Any suggestions?? I took PC to repair shop and they said there's no issues with the drive.
Which version of Fedora are you using?
Please upload the file
clonezilla-img
either here, or email it torescuezilla@gmail.com
.If your backup image is able to verify, and restores successfully, then most likely your disk require manual incantation with the command-line to ensure that GRUB correctly points to the intended filesystem.
I will create a new backup image and try some tests.
I will be investing a very large amount of in Rescuezilla over the several few weeks to fix any bugs in the application, and also relatedly provide user support.
The backup image(s) verify and the restoring process itself is reported to be successful, right?
No, restoration either says it can't resize sdd2 or umount failed. Or gives a superblock error.
Could the actual backup drive with the images be the issue?
Since it's happened restoring to two drives?
It's unlikely to be the source disk, but it always could be.
The resizing
sdd2
issues is unlikely to be fatal, typically just means a manual step.umount
failed could be a cause depending on where it occurs. Superblock error is definitely more likely to be an issue.By the way, Rescuezilla images are compatible with Clonezilla, so can close Rescuezilla, open a terminal and type
clonezilla
and use the terminal user-interface to restore select your image and restore your disk using an alternative tool. It may behave differently (though the tool is much more difficult to use than Rescuezilla).If you suspect the source disk, you can copy the image files to an alternative disk and try to restore again.

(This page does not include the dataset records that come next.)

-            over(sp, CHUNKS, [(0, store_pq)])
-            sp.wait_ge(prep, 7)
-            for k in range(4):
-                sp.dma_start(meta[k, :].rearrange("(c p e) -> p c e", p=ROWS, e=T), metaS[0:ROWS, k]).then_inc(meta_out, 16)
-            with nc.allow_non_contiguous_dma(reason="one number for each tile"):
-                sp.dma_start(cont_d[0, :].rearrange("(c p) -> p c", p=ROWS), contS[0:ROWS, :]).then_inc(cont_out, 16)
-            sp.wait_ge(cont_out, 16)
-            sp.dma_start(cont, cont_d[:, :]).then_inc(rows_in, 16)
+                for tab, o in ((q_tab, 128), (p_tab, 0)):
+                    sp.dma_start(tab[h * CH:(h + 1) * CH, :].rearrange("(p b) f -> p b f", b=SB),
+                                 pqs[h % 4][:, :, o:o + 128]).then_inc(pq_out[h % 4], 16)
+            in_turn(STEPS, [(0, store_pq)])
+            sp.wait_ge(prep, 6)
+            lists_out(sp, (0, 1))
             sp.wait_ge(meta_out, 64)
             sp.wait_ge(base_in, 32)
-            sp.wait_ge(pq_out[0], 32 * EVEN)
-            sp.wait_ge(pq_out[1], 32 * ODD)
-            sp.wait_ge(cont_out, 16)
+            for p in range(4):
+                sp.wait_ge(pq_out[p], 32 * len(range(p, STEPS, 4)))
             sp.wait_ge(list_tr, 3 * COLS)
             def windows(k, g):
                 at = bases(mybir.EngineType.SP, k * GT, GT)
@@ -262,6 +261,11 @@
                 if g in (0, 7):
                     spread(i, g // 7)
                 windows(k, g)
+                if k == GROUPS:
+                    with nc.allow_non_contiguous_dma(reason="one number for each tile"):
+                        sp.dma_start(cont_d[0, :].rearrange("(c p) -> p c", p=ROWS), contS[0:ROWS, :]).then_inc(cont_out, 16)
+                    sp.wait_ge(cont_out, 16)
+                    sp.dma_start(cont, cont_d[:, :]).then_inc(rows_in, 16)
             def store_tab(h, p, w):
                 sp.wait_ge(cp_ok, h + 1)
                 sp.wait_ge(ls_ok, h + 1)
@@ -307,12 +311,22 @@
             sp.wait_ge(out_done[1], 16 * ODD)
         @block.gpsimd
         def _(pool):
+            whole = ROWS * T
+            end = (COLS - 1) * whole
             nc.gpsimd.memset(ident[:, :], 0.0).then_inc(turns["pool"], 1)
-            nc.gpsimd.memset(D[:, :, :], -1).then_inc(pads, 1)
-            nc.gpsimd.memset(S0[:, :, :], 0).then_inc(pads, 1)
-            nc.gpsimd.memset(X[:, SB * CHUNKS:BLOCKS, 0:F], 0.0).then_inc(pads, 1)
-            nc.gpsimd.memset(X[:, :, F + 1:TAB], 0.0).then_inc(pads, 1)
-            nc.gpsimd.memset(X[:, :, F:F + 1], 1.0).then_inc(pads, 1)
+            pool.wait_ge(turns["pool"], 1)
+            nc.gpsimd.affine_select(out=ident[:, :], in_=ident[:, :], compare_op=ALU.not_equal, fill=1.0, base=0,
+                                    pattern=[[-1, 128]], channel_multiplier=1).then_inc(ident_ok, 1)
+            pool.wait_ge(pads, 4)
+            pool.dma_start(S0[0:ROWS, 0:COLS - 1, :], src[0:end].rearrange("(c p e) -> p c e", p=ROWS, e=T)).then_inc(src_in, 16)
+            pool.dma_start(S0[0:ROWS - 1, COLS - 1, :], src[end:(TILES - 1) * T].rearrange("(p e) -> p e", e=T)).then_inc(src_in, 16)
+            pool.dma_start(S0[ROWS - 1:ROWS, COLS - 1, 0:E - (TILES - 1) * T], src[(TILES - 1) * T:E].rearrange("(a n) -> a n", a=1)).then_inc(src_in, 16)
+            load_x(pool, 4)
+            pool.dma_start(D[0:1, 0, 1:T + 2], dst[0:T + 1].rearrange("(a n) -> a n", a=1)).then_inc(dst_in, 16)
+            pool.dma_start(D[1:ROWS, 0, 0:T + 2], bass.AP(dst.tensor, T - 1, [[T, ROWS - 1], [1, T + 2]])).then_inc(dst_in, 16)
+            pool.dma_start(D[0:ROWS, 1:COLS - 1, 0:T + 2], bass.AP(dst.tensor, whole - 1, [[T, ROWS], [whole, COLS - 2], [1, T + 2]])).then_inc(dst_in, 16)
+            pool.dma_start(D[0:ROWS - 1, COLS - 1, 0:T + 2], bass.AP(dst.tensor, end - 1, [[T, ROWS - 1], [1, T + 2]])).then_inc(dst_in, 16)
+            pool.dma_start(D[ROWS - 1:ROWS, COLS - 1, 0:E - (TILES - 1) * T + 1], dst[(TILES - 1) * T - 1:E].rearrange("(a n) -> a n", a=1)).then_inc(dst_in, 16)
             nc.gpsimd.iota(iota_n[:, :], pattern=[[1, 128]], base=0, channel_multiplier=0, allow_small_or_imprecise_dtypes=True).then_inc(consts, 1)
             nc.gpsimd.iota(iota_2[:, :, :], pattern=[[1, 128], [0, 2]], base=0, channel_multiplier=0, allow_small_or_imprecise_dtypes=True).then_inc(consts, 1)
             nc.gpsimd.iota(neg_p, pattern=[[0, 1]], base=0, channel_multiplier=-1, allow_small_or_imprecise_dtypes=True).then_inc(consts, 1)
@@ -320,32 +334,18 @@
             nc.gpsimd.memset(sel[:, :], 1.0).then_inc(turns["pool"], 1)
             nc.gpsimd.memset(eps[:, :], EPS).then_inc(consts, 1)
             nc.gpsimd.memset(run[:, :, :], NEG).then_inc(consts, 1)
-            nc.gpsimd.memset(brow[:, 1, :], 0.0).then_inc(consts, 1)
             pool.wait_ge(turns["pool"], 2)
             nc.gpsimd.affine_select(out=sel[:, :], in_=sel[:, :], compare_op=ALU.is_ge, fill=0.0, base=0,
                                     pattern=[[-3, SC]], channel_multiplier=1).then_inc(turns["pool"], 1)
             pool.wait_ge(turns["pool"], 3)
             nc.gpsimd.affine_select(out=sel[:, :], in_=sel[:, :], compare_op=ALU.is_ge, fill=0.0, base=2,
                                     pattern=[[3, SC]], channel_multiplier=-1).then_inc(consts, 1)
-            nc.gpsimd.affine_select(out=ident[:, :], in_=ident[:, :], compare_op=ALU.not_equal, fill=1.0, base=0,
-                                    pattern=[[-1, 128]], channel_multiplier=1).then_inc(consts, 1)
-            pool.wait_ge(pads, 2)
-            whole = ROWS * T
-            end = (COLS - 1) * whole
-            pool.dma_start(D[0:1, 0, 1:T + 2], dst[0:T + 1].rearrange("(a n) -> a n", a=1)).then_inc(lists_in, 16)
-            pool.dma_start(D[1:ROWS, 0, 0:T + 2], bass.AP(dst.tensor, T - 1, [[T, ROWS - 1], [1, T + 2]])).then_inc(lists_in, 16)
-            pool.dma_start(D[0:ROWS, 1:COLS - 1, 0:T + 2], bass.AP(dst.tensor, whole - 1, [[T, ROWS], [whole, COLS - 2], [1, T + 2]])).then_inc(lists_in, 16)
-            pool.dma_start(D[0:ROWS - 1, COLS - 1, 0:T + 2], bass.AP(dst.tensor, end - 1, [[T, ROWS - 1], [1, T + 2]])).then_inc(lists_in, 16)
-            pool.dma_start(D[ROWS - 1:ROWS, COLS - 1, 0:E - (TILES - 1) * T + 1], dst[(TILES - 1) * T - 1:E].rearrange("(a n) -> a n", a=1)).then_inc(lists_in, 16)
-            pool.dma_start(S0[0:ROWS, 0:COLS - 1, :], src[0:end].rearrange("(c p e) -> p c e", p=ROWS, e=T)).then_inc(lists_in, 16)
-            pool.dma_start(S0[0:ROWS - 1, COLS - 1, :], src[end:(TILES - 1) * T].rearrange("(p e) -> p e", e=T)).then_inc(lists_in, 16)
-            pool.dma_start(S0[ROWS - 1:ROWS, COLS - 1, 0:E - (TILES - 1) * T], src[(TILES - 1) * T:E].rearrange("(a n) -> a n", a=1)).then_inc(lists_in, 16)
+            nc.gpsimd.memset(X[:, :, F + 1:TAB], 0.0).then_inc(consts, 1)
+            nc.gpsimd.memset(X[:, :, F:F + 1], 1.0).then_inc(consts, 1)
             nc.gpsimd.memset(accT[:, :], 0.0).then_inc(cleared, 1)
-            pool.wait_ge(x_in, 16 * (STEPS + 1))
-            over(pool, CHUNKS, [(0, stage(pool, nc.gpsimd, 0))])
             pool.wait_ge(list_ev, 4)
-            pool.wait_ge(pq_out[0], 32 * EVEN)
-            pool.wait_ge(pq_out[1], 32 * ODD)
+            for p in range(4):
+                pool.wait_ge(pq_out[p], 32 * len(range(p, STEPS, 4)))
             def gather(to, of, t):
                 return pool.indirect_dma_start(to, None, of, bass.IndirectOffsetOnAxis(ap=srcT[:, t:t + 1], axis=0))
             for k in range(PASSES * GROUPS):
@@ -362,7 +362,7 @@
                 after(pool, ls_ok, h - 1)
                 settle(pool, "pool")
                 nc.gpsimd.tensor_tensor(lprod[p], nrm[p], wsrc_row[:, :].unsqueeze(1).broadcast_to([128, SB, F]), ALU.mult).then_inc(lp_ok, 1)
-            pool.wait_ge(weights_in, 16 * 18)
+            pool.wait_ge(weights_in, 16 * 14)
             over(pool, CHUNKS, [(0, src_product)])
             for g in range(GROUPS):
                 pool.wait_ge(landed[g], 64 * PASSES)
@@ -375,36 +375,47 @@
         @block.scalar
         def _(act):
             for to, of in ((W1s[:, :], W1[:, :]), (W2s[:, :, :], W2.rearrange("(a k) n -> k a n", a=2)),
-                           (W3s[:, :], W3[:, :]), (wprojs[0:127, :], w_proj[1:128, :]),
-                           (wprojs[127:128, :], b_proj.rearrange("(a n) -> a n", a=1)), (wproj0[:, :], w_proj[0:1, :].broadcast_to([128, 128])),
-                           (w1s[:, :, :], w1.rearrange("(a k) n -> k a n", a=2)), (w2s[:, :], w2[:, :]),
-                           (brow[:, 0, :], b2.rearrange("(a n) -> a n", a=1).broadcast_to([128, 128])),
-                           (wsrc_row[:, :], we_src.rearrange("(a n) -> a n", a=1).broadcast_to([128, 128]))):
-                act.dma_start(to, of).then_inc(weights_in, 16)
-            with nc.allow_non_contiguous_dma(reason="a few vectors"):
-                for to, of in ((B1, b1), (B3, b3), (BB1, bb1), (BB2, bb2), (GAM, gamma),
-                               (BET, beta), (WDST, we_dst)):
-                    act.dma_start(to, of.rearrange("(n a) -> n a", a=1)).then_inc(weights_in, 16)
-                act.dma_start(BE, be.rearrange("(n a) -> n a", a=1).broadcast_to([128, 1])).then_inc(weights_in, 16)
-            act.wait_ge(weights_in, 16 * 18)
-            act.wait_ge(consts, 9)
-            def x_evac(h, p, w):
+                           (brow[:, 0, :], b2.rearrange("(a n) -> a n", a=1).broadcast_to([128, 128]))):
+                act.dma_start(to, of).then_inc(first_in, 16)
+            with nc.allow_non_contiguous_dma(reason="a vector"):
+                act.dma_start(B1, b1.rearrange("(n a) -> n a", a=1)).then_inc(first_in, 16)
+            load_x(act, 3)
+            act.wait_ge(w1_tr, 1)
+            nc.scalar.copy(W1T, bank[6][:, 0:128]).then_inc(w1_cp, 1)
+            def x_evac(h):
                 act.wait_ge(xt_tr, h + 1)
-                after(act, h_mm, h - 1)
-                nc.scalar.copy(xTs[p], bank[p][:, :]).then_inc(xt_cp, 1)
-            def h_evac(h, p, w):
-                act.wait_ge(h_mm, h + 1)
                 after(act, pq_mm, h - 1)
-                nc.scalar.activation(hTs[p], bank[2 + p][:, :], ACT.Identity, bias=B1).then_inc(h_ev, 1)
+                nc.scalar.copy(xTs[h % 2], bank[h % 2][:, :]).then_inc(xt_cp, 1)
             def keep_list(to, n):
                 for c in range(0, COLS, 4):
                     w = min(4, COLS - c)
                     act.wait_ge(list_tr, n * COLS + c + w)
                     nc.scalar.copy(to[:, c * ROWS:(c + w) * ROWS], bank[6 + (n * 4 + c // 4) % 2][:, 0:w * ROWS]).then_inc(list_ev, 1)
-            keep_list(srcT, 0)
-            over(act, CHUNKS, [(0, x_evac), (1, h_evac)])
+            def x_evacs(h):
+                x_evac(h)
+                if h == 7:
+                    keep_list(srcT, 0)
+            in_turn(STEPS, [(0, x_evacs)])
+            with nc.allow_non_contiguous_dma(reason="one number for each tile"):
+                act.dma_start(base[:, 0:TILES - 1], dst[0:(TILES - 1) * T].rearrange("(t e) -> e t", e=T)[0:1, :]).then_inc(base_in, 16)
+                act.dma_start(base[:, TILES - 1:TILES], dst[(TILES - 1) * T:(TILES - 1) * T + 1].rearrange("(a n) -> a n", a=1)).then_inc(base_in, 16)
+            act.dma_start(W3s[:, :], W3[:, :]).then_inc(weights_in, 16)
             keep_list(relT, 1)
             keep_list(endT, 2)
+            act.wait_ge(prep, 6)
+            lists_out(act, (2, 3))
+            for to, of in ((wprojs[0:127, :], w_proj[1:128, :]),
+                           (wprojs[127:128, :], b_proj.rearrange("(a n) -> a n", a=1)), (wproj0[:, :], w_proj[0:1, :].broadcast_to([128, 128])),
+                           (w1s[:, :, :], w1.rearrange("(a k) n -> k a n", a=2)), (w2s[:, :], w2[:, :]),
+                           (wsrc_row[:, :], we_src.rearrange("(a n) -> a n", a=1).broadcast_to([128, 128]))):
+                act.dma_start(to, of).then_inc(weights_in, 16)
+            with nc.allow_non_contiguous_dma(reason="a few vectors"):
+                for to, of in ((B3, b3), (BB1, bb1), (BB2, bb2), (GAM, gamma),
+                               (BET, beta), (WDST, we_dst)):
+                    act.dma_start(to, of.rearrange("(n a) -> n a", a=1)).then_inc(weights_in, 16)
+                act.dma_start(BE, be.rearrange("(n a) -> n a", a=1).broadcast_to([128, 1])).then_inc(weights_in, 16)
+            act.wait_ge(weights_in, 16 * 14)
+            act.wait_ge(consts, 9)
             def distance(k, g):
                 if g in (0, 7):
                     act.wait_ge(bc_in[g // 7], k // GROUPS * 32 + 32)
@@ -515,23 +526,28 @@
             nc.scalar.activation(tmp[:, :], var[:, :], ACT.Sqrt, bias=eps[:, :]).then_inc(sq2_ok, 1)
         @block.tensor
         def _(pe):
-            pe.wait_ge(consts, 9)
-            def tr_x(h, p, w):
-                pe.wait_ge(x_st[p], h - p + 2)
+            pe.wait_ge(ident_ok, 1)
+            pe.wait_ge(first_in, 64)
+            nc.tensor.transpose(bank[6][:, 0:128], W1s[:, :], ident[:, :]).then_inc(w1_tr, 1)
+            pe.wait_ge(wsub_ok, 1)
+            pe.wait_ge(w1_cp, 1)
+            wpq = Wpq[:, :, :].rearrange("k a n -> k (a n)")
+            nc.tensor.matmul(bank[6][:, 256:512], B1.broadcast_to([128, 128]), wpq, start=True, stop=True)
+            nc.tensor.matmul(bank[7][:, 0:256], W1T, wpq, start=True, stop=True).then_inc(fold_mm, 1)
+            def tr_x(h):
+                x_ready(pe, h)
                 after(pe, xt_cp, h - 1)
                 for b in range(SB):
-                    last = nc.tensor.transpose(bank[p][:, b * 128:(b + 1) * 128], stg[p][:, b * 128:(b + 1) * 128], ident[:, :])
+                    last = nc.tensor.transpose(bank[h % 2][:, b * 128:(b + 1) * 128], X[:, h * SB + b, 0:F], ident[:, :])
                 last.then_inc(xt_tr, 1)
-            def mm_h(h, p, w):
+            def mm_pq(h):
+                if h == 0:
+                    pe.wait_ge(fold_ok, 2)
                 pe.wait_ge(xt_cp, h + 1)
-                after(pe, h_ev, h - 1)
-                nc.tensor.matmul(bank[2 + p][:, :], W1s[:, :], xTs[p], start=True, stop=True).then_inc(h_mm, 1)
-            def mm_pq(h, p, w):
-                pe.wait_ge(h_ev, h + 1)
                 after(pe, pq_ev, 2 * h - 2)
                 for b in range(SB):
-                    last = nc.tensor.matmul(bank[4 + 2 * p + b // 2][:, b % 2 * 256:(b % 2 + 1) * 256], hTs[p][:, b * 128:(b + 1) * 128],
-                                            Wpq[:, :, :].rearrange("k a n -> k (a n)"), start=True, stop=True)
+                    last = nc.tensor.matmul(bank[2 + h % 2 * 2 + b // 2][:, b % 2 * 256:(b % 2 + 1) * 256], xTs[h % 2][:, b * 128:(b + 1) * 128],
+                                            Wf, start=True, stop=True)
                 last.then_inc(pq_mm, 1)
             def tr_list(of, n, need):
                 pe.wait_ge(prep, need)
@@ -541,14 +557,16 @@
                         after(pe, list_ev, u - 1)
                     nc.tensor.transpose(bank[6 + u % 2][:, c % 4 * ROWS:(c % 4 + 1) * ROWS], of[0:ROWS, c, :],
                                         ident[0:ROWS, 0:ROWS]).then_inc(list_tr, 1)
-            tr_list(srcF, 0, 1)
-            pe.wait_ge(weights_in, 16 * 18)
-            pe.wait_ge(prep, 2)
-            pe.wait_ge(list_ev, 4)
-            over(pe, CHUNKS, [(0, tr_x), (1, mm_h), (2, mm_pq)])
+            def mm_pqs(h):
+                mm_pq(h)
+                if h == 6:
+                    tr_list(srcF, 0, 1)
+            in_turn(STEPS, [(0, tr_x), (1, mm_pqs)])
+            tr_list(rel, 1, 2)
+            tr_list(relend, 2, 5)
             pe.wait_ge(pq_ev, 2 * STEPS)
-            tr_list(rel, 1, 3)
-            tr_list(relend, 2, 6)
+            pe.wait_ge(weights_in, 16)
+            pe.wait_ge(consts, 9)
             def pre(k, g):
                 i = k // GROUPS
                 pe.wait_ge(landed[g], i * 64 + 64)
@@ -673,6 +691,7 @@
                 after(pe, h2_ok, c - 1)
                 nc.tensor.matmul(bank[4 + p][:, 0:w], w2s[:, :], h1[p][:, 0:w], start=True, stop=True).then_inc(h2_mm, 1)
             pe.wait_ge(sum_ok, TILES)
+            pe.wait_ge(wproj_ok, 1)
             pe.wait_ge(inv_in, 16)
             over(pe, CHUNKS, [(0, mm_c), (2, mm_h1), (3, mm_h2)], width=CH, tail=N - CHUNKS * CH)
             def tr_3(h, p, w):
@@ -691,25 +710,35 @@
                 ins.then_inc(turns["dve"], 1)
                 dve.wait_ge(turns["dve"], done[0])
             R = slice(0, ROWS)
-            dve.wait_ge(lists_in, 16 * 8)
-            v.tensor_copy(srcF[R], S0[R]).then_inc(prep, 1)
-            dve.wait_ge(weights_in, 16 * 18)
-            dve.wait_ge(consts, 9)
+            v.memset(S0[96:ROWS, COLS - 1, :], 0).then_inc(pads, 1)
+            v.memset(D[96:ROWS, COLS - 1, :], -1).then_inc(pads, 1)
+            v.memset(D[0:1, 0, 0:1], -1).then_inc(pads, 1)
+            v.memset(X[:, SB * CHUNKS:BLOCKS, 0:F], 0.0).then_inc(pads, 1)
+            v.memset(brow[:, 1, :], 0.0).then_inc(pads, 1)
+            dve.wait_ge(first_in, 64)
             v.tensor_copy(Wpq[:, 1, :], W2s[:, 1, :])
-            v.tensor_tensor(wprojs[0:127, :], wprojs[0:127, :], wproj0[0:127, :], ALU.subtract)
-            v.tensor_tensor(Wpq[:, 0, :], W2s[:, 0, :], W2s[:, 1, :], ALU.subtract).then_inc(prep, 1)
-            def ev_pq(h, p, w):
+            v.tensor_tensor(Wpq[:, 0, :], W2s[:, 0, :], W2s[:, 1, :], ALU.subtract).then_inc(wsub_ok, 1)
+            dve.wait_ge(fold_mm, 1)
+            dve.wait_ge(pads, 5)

Please upload or email the
clonezilla-img
log file and I'll take a look.Do you have the exact version of Fedora using on-hand? I'd like to make my own installation and do some experiments. I'm curious if it's a BTRFS filesystem because I've been seeing a few reports of issues with that recently, and it's had some active development within the
partclone
imaging tool that both Rescuezilla and Clonezilla use.. Also theclonezilla-img
log file will give me some indiciations if your installation uses an "LVM" partition layout.Ultramarine Linux (Fedora 41 Based) . It was using btrfs.
Last edit: Chris Deacon 2025-06-03
attached last working system backup. I've tested 2 images using clonezilla. Says /ssd2 image is corrupt. Partclone.log shows no abnormalities
Last edit: Chris Deacon 2025-06-03
Oh, I forgot to explicitly note. I looked through the
clonezilla-img
log file that Rescuezilla generates and the backup process reported no issues, as Rescuezilla's UI reported.I registered in case you were wondering why no longer showing as anonymous
Last edit: Chris Deacon 2025-06-03
I installed an Ultramarine Flagship 41 environment using
ultramarine-flagship-41-live-anaconda-x86_64.iso
into a VirtualBox 7.1 environment.I was able to back it up using
rescuezilla-2.6-64bit.oracular
, then I zeroed the disk (purely for testing purposes), then I restored the image and it successfully booted.The restore had the expected resizing/umount message associated with BTRFS (screenshot attached, sorry for the small font)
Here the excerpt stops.